Application.OnTime _
EarliestTime:=NextTime, _
Worksheets("Sheet2").Cells(2, 3).Value = "OFF"
End If
End If
End Sub

Once the macro, called "Update( )", was created (and tied to the keystroke control+u for testing purposes) code was added as noted in figure 9 to make it run repetitively. Such code is actually a snippet of Visual Basic™ programming language, and can be edited in once the macro is created. The frequency of updating was taken from cell B5 in the spreadsheet so it could be changed manually. Setting a value of zero or less stops the updating process. The "OnTime" function causes the macro to execute after the specified interval. Our staff found it most convenient to set the Frequency value to "SCAN," which initiates an update every time the WriteDDE macro executes.


Trending recorded values is straightforward once a data log is established. It is only necessary to select the values to be plotted (in this case, the last 40 values sent out to the voltmeter) and click on the "Chart Wizard" button in Excel's menu. The cursor changes to a little "crosshair," asking the user to find a suitable rectangular area on the spreadsheet to receive the chart, then answer a series of questions about the form the chart should take.

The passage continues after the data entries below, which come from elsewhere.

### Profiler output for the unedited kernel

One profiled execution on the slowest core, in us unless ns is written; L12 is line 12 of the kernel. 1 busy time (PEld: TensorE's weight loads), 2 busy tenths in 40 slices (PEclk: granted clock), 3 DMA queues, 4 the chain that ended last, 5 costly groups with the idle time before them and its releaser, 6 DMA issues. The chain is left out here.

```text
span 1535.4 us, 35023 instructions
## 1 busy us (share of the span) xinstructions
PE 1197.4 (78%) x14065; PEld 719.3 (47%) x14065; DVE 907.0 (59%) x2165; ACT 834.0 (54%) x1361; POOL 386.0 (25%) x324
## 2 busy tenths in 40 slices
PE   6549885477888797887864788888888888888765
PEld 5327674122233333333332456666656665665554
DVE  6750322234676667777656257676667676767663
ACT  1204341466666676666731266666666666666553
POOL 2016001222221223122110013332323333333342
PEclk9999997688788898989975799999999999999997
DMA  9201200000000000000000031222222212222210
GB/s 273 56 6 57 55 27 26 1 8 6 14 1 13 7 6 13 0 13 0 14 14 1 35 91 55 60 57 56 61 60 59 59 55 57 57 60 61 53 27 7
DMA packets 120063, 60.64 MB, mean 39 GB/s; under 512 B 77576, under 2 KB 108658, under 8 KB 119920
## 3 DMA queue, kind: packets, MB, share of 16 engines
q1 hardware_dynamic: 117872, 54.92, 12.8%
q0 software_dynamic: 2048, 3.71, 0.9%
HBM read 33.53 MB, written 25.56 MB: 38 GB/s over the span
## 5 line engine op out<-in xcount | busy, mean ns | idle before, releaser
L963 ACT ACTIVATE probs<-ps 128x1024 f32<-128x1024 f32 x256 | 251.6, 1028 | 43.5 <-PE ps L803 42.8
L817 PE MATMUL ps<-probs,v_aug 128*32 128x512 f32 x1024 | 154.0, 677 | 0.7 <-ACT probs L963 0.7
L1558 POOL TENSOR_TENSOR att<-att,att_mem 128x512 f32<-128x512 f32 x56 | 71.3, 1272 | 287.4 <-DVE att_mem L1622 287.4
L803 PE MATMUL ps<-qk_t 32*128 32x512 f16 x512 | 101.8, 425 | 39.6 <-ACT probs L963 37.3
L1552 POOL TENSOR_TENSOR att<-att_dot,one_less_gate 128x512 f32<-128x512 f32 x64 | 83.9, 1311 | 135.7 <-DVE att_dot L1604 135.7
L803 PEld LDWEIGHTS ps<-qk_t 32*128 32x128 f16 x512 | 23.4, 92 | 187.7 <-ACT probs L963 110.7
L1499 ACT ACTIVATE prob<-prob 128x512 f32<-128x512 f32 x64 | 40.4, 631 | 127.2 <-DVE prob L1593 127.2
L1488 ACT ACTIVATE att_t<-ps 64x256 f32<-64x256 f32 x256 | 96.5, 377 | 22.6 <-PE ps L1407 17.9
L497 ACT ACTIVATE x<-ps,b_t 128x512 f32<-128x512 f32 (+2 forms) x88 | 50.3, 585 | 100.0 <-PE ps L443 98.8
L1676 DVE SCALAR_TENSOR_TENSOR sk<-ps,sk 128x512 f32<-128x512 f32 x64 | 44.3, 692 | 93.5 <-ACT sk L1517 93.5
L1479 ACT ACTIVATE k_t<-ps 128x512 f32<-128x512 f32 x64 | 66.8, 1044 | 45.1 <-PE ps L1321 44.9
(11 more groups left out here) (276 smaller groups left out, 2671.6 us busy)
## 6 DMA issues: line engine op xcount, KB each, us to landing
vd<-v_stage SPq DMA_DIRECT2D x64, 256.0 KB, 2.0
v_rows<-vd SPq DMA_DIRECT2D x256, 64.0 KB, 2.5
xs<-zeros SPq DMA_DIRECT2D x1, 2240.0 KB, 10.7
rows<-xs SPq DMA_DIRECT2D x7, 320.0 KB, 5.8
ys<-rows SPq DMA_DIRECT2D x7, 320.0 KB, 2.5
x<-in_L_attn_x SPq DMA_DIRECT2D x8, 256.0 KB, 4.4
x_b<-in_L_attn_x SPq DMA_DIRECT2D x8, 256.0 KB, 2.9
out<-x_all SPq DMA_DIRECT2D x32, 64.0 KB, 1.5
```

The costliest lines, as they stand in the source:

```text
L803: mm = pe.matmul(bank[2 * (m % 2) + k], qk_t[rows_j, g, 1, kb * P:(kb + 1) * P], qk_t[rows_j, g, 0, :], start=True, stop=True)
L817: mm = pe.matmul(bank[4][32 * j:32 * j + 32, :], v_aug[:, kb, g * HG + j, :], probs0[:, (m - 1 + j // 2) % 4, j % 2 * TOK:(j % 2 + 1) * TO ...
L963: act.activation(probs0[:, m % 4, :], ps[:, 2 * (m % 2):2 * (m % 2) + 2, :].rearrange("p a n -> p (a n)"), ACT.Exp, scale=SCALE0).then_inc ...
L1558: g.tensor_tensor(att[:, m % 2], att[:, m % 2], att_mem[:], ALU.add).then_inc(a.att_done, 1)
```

A simple line chart with horizontal scale indicators [figure 10] was placed near the end of the log.

*Figure 10: The simple trend chart shows the most recent data values logged.

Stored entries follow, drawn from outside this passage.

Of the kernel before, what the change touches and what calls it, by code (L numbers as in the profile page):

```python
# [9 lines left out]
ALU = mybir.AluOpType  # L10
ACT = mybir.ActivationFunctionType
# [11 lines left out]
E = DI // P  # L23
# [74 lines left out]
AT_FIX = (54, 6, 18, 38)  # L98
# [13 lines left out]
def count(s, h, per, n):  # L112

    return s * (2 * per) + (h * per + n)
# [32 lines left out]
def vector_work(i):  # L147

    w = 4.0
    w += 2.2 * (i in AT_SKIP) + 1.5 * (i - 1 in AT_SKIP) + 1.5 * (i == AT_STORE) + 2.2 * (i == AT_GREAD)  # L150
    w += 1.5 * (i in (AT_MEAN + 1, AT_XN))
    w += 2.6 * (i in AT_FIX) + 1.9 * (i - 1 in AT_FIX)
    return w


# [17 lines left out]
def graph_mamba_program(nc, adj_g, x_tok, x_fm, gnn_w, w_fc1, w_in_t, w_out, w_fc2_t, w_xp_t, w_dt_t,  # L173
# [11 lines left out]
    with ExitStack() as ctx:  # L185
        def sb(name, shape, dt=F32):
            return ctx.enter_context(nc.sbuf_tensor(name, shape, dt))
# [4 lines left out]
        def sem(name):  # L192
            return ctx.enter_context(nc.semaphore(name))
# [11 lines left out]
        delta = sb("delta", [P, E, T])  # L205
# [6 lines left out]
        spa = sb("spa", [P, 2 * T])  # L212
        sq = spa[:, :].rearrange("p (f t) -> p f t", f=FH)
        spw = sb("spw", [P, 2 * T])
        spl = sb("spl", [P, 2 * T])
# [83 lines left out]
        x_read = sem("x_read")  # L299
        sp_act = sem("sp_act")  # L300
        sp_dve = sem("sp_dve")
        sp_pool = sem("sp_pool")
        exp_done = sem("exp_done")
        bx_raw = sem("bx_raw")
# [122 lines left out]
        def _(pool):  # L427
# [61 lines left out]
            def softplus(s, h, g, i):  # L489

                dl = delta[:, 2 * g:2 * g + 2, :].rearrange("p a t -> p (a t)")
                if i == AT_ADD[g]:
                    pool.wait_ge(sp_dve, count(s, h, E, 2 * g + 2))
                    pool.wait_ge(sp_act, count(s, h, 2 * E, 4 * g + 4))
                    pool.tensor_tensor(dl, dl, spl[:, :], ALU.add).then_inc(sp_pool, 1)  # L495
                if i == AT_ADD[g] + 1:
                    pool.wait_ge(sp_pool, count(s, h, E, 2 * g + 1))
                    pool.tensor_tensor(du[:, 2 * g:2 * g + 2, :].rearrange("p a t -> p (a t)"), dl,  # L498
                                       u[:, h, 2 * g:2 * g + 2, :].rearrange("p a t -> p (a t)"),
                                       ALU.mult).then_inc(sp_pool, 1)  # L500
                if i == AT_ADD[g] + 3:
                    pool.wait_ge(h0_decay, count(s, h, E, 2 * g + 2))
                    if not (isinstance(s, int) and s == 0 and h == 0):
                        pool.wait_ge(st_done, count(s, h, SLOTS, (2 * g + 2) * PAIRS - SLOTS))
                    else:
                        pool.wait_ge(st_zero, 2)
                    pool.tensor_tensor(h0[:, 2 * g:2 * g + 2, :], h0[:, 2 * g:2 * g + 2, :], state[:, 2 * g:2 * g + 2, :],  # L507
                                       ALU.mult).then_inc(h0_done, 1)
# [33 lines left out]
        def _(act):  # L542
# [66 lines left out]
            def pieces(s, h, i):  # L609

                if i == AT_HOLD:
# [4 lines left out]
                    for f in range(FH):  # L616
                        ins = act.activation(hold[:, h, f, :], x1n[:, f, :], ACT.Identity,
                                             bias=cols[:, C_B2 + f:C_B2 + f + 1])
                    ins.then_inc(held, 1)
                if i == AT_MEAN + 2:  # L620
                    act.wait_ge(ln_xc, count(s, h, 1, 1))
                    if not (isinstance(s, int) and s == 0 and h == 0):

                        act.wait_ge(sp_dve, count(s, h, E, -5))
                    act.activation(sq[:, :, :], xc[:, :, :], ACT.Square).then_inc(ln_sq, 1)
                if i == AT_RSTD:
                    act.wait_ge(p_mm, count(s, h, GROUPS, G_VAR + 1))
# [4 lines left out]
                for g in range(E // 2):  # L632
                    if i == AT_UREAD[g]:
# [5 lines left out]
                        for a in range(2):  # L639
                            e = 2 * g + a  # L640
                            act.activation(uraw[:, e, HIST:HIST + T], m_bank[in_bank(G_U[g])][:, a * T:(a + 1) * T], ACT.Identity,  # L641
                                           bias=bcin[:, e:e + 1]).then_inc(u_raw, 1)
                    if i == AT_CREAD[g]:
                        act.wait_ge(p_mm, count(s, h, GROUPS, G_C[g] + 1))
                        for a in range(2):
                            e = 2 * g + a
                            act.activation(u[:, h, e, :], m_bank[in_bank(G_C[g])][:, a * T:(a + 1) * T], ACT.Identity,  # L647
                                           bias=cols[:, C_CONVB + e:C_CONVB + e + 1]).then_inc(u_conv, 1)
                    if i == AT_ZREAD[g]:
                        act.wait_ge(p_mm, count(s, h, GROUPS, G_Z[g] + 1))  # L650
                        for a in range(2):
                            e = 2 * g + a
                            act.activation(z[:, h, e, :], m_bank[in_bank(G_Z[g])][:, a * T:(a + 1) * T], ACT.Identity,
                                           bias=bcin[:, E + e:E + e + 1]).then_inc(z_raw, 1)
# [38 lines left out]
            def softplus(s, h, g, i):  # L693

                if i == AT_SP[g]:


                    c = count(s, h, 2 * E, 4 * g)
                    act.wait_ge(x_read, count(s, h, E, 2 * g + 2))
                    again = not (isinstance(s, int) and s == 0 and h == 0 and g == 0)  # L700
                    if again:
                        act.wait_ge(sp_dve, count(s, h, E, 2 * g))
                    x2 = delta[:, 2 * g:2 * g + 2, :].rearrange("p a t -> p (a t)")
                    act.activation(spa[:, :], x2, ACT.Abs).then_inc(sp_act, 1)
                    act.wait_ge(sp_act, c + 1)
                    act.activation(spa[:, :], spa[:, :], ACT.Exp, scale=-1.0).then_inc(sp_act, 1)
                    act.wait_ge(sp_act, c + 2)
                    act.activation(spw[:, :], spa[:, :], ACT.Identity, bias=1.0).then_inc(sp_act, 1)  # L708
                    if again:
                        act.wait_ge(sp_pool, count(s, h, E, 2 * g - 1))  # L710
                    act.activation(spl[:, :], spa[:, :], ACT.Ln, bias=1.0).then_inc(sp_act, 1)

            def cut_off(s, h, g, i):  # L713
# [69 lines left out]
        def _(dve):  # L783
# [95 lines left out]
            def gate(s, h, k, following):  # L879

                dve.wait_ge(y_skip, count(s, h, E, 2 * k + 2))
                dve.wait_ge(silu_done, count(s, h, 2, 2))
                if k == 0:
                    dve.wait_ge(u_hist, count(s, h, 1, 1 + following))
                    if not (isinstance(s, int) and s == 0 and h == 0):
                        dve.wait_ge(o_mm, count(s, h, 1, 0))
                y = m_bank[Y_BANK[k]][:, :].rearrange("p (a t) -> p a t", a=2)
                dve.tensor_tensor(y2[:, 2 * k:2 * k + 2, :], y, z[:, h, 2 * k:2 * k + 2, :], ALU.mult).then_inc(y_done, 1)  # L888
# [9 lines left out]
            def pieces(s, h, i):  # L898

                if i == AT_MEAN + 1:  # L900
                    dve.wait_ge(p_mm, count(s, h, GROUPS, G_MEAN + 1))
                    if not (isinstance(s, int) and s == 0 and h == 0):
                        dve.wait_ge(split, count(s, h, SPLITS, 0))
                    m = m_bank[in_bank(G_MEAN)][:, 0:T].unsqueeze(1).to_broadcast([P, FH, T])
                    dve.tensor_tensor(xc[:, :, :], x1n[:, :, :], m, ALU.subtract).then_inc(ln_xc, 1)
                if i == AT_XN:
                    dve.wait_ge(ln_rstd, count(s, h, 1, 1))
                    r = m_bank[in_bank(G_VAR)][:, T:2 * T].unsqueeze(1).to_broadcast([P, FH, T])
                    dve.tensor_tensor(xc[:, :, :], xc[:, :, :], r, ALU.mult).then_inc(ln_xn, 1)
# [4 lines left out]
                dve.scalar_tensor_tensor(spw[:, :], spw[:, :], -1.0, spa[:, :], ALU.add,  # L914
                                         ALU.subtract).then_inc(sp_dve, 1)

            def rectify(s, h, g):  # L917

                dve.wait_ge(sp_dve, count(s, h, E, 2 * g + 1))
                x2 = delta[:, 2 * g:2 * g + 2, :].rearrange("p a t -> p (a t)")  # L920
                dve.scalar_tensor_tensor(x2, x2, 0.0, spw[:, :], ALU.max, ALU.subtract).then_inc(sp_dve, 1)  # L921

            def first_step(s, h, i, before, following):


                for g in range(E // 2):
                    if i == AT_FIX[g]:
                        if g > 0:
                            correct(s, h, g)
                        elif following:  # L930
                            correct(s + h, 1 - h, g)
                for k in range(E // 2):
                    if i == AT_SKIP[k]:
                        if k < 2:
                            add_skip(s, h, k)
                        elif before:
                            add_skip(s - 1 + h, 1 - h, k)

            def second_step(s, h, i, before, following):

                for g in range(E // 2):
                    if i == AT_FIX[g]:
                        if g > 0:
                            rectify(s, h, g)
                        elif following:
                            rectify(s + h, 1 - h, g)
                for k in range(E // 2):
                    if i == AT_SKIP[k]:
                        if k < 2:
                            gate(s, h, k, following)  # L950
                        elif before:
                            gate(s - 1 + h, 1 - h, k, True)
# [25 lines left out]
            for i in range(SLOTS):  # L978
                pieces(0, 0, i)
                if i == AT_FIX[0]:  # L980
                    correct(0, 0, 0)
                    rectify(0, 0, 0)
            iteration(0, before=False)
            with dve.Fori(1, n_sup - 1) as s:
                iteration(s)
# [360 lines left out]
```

Microsoft cautions that the Windows operating system, even the NT version, is not a "hard" real-time operating system. Others echo the sentiment, and explain why,, while disagreeing about how to overcome it. The biggest problem is dubbed "priority inversion", where low-level, non-critical tasks can interrupt and impede higher-priority tasks.

Once the macros were debugged, the process did not "crash," even while unrelated processes, like editing this article, were carried out on the same PC. (In fact, it continued to plot points while running in the background.)

On the other hand, our experience verifies that the scan times are visibly "non-deterministic." The whole process can be upset by unrelated events (e.g. someone on the network wants to use a file on the PC running the spreadsheet.) Problems of lost data were observed even with the simple process modeled here. Delays of three to four seconds appear as unit conversions are carried out. The plot occasionally missed a scan cycle for updating. Sometimes, the process ground to a halt after 10 or 12 hours of operation, for no discernible reason. For these reasons, the control features of a spreadsheet probably should be limited to

"Soft Real-Time Systems whose requirements allow for deadlines to be missed from time to time."

Prototyping, diagnosing, or monitoring a process under the steadier control of a true real-time processor (such as the duTec I/O PLEXER itself), would be examples of such "soft" systems.